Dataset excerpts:
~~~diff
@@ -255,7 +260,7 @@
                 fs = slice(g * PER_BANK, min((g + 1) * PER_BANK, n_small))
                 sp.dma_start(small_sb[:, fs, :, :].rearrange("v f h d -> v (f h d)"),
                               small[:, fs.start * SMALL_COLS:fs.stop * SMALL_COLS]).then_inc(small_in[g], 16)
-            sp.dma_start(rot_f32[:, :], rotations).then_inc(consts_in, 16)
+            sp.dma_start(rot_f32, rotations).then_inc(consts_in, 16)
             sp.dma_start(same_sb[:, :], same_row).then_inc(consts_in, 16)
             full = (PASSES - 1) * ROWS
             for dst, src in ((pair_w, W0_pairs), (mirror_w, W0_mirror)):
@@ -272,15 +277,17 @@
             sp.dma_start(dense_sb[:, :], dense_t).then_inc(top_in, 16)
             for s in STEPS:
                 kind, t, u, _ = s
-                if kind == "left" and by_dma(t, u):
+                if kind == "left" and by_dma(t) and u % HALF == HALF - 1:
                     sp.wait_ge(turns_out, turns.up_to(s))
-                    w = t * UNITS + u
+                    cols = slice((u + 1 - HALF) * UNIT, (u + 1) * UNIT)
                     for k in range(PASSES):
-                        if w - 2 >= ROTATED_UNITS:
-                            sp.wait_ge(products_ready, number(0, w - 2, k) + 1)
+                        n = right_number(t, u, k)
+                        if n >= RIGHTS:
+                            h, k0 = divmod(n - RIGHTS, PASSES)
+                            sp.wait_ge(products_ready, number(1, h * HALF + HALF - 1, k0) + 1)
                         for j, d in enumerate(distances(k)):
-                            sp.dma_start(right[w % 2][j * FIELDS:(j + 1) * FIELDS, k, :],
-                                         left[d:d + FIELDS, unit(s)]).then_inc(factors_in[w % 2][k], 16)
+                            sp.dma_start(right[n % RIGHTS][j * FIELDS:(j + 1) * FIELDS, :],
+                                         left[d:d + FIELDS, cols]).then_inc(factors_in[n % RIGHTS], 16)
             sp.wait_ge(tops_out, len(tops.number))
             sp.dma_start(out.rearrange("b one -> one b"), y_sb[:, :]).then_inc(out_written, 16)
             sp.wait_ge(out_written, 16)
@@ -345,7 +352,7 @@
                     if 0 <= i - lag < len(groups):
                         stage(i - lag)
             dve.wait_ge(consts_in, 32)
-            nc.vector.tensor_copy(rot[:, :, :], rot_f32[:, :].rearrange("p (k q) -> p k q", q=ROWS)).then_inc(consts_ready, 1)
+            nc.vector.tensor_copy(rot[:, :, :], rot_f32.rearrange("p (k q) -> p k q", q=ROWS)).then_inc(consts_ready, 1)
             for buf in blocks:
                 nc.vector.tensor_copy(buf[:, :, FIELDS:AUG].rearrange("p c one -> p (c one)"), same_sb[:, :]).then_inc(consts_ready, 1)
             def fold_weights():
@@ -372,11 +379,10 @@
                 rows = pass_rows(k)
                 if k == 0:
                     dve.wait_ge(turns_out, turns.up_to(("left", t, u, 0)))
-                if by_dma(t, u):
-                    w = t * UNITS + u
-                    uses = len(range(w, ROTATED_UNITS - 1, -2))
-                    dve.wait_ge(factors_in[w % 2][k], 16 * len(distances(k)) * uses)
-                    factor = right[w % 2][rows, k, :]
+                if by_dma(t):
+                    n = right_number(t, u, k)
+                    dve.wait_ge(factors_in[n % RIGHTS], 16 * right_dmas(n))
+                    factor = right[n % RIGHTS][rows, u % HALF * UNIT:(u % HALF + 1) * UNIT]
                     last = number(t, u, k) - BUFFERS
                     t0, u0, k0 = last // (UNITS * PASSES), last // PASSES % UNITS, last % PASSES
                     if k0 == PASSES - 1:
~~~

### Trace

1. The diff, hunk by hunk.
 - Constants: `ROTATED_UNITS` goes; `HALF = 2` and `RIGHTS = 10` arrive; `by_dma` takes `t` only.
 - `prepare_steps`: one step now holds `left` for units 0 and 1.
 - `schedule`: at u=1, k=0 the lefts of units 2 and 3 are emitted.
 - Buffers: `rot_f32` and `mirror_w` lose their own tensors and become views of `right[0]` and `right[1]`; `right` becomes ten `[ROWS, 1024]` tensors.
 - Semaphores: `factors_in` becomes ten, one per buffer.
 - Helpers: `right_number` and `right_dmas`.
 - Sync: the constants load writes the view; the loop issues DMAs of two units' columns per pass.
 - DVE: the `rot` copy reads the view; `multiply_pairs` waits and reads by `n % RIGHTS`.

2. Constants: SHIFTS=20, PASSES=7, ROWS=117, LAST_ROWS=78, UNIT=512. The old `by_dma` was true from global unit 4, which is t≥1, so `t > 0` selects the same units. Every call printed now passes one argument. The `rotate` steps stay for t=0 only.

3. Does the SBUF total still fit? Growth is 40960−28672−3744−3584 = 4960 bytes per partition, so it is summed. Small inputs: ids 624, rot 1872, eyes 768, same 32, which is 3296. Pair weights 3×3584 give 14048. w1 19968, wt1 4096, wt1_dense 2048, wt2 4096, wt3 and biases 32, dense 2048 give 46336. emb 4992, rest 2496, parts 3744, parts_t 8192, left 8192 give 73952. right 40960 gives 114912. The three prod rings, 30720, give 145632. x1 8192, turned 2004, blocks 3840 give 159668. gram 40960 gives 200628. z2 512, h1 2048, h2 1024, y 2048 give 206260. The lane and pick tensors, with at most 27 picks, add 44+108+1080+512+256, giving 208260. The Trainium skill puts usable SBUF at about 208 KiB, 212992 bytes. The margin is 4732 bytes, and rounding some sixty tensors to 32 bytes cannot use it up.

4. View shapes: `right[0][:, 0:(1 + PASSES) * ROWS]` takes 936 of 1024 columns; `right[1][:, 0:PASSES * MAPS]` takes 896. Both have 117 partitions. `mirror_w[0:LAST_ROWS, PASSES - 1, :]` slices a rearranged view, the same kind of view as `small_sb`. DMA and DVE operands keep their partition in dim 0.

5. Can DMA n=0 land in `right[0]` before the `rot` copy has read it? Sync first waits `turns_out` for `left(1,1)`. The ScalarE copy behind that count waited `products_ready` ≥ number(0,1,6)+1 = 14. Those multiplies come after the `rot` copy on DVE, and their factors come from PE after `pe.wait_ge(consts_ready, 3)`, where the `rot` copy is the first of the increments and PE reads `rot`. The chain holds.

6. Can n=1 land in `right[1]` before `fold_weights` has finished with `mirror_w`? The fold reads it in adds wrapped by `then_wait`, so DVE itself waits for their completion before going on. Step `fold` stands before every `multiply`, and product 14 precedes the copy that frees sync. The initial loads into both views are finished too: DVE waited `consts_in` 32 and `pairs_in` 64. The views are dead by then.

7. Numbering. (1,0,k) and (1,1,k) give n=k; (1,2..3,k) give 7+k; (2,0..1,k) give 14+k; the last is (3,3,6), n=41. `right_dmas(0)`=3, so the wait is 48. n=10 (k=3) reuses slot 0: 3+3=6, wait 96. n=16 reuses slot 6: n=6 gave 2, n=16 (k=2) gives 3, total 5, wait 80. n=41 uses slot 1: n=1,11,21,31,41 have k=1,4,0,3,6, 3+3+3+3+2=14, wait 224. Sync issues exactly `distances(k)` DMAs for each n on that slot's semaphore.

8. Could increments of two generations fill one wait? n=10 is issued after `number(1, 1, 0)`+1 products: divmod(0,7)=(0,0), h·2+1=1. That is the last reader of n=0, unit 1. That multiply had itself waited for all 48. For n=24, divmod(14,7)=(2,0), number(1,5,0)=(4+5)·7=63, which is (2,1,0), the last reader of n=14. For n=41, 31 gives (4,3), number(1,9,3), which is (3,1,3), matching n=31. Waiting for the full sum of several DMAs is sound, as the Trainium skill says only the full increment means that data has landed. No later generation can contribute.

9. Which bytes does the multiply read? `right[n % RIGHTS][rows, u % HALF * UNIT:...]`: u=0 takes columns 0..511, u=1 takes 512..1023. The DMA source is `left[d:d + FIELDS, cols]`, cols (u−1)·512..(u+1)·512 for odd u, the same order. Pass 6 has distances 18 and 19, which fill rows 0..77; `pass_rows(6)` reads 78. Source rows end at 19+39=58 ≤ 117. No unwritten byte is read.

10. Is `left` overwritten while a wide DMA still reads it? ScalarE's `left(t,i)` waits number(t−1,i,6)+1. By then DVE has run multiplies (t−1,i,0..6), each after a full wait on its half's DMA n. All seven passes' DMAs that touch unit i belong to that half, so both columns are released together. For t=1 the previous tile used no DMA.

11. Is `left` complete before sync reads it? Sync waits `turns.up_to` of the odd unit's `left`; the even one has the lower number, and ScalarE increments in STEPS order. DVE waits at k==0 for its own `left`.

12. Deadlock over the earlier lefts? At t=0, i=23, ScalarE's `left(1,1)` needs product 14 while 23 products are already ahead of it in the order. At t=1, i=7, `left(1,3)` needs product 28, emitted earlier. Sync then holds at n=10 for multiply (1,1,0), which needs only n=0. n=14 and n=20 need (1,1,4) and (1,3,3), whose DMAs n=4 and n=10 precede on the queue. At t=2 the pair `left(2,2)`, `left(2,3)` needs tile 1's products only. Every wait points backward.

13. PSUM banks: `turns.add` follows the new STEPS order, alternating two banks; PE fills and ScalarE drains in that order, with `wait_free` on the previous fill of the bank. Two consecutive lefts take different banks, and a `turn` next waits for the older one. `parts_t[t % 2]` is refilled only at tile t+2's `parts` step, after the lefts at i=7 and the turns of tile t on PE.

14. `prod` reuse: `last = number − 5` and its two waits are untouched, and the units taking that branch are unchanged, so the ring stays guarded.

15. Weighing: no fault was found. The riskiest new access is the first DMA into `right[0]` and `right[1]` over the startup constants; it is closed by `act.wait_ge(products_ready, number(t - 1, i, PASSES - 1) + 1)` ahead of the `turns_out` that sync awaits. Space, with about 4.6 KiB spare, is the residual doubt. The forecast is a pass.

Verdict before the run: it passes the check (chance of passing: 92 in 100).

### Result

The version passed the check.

Problem to work on →
State how many lines of the entries contain the word "check". Nothing besides the number belongs in the reply.

Output for this task →
2